Content Warning: This section of the guide includes discussions of gender discrimination.

Chapter 8 Summary: “Miami 5-Oh No”

Dorothy and her friends watch the police as they speak to Patricia. They assure Nettie they have no idea what is happening, eager to protect her from any anxiety. Just as Rose tries to assure her relatives that it is safe to stay in Miami and attend the wedding, a police officer, Detective Silva, approaches. She asks to speak privately with Dorothy and her housemates. They walk through the hotel with Jason’s family, and Dorothy listens to Patricia’s parents berate her for the situation. Patricia is worried about the effects of a scandal on the business. Dorothy realizes Jason is very different from his family.


The interview in the hotel’s cigar room soon grows tense, as the detective is unhappy that Rose and the others served the cheesecakes. A junior officer named Pierno whispers something to the detective, who then announces she must speak to Dorothy alone. Detective Silva begins questioning in a more hostile way. She shows Dorothy a paper the man had in his pocket, describing the location of their lunch date and her upcoming plans to attend a wedding. Dorothy realizes the dead man resembled Henry. Dorothy does not mention that their date ended badly, remembering Sophia’s advice. Silva assumes Dorothy could have secretly arranged a romantic liaison, while the other officer is shocked at the idea that older women date. Dorothy becomes exasperated, announcing, “I’m being given the third degree and being insulted along the way” (87). Dorothy requests permission to leave. As she exits, the detective requests that she remain available.
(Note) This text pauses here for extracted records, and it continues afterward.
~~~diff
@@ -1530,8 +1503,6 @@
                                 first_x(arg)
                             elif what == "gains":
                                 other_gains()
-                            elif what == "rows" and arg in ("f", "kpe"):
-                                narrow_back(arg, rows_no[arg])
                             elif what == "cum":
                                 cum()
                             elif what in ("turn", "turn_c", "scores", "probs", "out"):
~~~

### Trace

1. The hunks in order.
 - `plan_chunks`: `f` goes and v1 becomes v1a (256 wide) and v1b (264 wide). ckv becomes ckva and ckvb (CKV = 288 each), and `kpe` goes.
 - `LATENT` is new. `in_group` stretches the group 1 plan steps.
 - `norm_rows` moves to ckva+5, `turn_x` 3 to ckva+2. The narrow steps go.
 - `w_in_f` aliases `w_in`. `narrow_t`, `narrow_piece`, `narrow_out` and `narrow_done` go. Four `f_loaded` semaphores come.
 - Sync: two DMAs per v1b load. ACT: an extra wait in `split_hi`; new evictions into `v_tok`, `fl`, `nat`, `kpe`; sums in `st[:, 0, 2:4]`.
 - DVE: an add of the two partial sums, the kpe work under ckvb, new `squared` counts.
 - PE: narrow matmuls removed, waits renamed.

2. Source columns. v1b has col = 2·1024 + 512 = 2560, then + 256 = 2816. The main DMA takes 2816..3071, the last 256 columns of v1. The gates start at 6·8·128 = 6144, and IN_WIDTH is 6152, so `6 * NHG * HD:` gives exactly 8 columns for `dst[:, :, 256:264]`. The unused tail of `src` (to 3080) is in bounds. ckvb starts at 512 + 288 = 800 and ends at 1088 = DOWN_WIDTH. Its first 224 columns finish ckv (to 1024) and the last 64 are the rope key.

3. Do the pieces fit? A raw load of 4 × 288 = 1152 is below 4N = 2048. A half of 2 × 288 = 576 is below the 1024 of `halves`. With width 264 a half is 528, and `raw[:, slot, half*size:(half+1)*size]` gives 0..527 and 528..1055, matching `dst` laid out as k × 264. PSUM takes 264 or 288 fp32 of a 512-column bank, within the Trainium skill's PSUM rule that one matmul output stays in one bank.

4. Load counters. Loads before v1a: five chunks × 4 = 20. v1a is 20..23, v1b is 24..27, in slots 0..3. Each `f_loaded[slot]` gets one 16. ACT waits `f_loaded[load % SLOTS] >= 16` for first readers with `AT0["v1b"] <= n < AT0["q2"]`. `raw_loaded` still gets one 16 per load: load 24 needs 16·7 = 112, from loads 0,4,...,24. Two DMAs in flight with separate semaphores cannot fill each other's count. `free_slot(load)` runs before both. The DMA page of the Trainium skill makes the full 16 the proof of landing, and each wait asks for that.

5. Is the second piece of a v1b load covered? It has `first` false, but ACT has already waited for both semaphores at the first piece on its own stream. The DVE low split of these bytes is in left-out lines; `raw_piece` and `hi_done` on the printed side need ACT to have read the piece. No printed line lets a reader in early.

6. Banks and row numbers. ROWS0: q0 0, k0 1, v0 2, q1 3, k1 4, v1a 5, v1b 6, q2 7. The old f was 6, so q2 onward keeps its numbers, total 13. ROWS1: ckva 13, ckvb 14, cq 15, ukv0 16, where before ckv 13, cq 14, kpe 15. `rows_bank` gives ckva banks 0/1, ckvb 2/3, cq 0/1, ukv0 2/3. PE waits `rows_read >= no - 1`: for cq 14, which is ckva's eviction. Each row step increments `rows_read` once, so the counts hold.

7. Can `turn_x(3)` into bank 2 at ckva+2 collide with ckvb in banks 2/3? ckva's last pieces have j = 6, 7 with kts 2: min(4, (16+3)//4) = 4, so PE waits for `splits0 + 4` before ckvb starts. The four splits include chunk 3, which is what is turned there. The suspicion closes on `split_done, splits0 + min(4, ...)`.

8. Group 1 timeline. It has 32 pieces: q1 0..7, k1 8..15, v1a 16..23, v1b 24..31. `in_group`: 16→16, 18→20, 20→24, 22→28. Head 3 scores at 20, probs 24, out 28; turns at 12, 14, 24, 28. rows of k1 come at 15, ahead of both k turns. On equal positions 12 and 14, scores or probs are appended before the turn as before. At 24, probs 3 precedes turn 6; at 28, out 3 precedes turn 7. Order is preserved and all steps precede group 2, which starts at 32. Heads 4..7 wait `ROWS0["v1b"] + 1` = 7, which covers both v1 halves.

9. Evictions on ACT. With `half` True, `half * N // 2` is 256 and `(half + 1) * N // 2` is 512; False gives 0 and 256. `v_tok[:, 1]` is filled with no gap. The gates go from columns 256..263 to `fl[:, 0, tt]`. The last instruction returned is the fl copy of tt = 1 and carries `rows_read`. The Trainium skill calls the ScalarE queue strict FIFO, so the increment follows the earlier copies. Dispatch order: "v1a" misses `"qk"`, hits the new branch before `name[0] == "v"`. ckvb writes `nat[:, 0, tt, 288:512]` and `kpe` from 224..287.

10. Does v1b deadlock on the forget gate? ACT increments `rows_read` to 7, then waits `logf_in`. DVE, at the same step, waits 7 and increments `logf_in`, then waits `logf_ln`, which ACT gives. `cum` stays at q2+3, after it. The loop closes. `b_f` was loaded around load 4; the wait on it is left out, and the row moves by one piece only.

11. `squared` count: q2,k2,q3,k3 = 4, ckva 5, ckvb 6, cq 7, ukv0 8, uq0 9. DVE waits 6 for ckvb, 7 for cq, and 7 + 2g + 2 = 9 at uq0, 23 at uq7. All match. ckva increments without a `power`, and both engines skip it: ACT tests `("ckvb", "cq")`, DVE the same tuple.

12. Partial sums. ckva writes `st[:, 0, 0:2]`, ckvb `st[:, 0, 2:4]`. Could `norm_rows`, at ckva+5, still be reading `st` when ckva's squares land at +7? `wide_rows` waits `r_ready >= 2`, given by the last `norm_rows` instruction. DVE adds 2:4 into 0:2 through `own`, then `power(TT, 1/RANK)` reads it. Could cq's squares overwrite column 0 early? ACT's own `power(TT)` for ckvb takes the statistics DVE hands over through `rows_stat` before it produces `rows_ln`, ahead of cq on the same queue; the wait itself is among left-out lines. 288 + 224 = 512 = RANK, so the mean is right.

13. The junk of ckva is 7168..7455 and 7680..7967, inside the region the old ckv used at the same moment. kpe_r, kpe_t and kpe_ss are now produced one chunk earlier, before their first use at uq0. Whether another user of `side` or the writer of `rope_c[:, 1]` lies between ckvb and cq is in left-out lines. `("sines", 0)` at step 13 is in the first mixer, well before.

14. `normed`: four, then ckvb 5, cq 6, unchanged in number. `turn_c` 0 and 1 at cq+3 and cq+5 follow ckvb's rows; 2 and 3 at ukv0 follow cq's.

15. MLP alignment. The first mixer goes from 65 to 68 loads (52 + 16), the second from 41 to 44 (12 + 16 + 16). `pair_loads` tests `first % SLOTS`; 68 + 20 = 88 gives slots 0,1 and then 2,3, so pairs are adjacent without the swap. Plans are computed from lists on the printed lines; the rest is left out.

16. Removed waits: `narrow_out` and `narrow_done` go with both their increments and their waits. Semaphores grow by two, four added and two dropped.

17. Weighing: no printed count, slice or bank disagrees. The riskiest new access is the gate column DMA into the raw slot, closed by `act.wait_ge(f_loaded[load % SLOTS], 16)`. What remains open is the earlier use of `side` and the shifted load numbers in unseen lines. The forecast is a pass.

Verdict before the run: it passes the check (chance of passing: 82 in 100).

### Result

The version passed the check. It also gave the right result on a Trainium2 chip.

Chapter 9 Summary: “A Matter of Trust”

Rose consoles Nettie and Jason after telling them the truth about the police presence. Nettie is determined to elope. Rose explains that if she does, she will not receive her inheritance as a descendant of the town’s founder. Rose is frustrated at Nettie and Jason’s lack of practical interest in the money, and she is still eager to prove her love of wedding tradition. When Jason suggests eloping, Rose tells him that if he considers her family, he will continue to gather everything she needs for the traditional wedding. She enumerates a list of supplies, including:


Extra tubes of concentrated herring paste, a few willow branches, and twenty ounces of canned or jarred lingonberries. I don’t think you’ll be able to find fresh ones around here. After you gather all those supplies, then you a decide if you want a real St. Olaf wedding. But I think once you see the whole dazzling vision, you’ll make the right choice (94).


Rose assures the couple she will handle the fractious relatives. Rose resolves to throw the perfect wedding, but arrives home dejected, as Jason’s parents demanded more of a role in the wedding and blame her for the incident.


When Dorothy explains her unexpected connection to the deceased man, Rose blames her for their predicament. Rose’s cousin Gustave calls, lecturing her about a possible fish shortage and assuming she has forgotten a core wedding tradition. Rose reminds him she is aware of all the requirements, declaring in exasperation, “I have a great deal of respect for St. Olaf and its traditions, but I’m not feeling like you have the same respect for me!” (98). Gustave says he and the others believe Rose’s values align with her new life, not theirs. When her cousin suggests Nettie could still elope, Rose becomes suspicious Gustave wants the town to maintain its hold on her inheritance. When they hang up, Rose weeps in frustration.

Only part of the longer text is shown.